Причем, кажется, что оно называет вещь. Мы глядим на стул и называем его: стул! И все так очевидно: вот он, стул, и вот я его называю, произнося звуки. Но если мы вглядимся в то, что в действительности происходит, то простота и очевидность пропадут. И это гораздо легче рассмотреть на примере такого отвлеченного понятия как «сознание». На что вы глядите, когда произносите: сознание? Где этот стул, на который указывает ваш палец?
Его нет, но есть где-то прячущееся понятие. Так же и с любой вещью. Сначала мы называем имя, которое звучит или пишется. Но это имя не вещи — это имя понятия. И лишь вызванное им понятие называет саму вещь. Лишь понятие есть имя вещи, потому что у вещей неимоверно сложные имена, состоящие из всех наших впечатлений от взаимодействия с этими вещами, накопленных за жизнь.
И чем дольше мы живем и больше общаемся с вещью, тем полнее становится наше понятие об этой вещи. Это понятно даже на примере со стулом. И однажды полнота восприятия вещи становится такой всеобъемлющей, что понятие начинает не вмещаться в наши «мозги» и кажется сложным.
Я пока говорю условно, хотя для этих «мозгов» есть свое имя, по крайней мере, оно было, и я с ним столкнулся во время этнографических поездок. Называлось оно — печище,
и я о нем буду подробно рассказывать позже. Сейчас будет достаточно сказать, что у нас есть определенная способность воспринимать за раз какой-то объем образов или понятий. Когда большой объем не вмещается, это и есть пределы нашего печища.Существенно здесь лишь то, что простые понятия воспринимаются этой нашей способностью целиком. И, соответственно, понимаются и ощущаются как вполне доступные. Но если только понятие оказывается больше, чем печище, то есть превышает нашу способность воспринимать что-то за раз, мы словно бы начинаем видеть лишь части этого понятия. При этом что-то остается за гранью понимания. Попытаешься вместить и его — вместишь, но с противоположной стороны вывалится что-то другое. И так всегда — если видишь хвост и ногу слона одновременно — из видения выпадает хобот, а стоит схватиться за хобот и ногу — пропадает хвост. А слон остается непонятым.
Вот так и с сознанием. Это настолько привычное, обычное и всегда присутствующее явление, которым мы, к тому же, постоянно пользуемся, что у нас за жизнь накапливается переизбыток впечатлений о сознании. В итоге мы — обладатели сознания — не в состоянии ни понимать его, ни ясно о нем говорить. Что делать?

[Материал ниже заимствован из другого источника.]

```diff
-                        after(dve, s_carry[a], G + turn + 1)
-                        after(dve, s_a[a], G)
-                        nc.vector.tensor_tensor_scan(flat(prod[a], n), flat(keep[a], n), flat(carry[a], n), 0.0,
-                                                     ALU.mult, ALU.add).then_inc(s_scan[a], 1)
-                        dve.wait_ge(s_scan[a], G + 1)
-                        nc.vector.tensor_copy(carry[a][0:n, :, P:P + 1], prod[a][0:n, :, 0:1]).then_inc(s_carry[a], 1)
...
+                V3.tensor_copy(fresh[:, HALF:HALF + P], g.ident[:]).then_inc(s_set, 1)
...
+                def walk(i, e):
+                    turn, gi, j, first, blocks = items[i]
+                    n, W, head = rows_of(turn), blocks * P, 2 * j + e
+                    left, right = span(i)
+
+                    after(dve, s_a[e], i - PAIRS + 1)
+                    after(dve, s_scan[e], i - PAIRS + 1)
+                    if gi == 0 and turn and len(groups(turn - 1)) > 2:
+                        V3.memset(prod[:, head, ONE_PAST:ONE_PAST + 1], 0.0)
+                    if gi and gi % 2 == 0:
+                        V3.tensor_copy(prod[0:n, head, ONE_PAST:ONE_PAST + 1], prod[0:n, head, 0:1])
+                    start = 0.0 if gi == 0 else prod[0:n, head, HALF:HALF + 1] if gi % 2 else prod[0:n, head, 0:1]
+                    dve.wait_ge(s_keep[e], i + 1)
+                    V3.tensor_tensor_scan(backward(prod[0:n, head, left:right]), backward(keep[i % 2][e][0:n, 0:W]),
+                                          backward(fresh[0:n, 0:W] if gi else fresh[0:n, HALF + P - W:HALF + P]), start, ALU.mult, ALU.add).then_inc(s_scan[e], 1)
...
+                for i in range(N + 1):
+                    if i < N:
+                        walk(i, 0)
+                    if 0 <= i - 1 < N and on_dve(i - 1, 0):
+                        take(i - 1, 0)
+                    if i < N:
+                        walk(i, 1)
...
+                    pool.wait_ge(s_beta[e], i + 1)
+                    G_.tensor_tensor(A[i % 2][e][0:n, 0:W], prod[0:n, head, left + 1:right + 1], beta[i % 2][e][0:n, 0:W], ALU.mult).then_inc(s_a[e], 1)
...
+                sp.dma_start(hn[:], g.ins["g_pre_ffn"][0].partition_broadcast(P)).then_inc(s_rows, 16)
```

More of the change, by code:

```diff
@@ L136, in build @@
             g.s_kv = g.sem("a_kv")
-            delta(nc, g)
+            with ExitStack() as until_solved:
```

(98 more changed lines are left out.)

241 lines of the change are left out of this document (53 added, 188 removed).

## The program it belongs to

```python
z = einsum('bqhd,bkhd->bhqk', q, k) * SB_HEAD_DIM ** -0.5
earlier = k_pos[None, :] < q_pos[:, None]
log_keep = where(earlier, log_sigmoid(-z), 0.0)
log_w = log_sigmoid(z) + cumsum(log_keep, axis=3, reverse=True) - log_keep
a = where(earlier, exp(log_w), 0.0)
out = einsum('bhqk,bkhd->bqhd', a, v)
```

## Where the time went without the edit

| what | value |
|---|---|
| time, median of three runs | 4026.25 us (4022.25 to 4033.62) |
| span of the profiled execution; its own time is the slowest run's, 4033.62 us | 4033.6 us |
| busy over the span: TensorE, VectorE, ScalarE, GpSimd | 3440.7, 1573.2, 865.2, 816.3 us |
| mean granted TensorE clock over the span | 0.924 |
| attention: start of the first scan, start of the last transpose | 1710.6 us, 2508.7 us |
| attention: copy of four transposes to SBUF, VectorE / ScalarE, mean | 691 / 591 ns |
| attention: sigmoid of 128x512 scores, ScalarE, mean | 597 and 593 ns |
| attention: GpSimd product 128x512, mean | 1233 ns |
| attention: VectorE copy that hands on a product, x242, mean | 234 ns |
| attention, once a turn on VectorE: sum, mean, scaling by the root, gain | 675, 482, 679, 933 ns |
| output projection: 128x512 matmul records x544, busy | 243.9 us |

Конечно, самое правильное — расширять печище, увеличивать свою способность воспринимать понятия. И это задача того самого очищения, о котором я пишу эту книгу. Но это трудно, да и не скоро. А как быть с сознанием?
У меня лично нет другого выбора, как начать записывать все мысли о предмете исследования на бумагу, а потом попытаться свести их к более простым связкам, которые сумеют уложиться в моей голове. Это подобно пахтанию сметаны, когда сбивается масло, — надо барахтаться и не сдаваться, и однажды все станет ясно, потому что из жизни явлений и впечатлений родится понятие.
Итак, слово сознание есть имя понятия «сознание». Исторически имя это, очевидно, существовало очень давно, думаю со времен индоевропейского языкового единства. Но вот существовало ли соответствующее понятие?
Безусловно, какое-то понятие сознания возникло одновременно с именем или чуть раньше, позволив людям искать для себя имя.
Те же старые мазыки, у кого я вел этнографические сборы, говорили, что сознание — это совместное знание — со-знание. А значит, происходит от слова знание. Вряд ли у кого-то может быть мнение, что такие слова, как «знание» и «со», «совместимость», — могут быть не древними или заимствованными. Это древнейший слой языка, потому что без них невозможно развитие ни самого языка — воплощенного знания племени о мире, ни племени — сообщества говорящих на этом языке людей.
Кстати, эта этимология, то есть произведение сознания от знания, точнее, совместного знания, мне вначале показалась очень наивной. Я подумал, что сочетание со-знание, скорее, случайно, а говоривший мне об этом дед просто играет словами. Словами он, конечно, играл. Но ошибался ли он при этом?
Прежде чем заняться этим вопросом, я хочу вернуться к тому, что какова бы ни была древность появления слова сознание, в русском языке исторически оно существовало и как слово, и как называемое им понятие.
И если слово оставалось неизменным во времена своего существования, то понятие явно развивалось. Это означает, что развивалась сама способность осознавать еще какие-то грани явления. Соответственно, им давались имена, и они закрепляли способность видеть ту вещь, что скрывается за понятием, в общенародной копилке.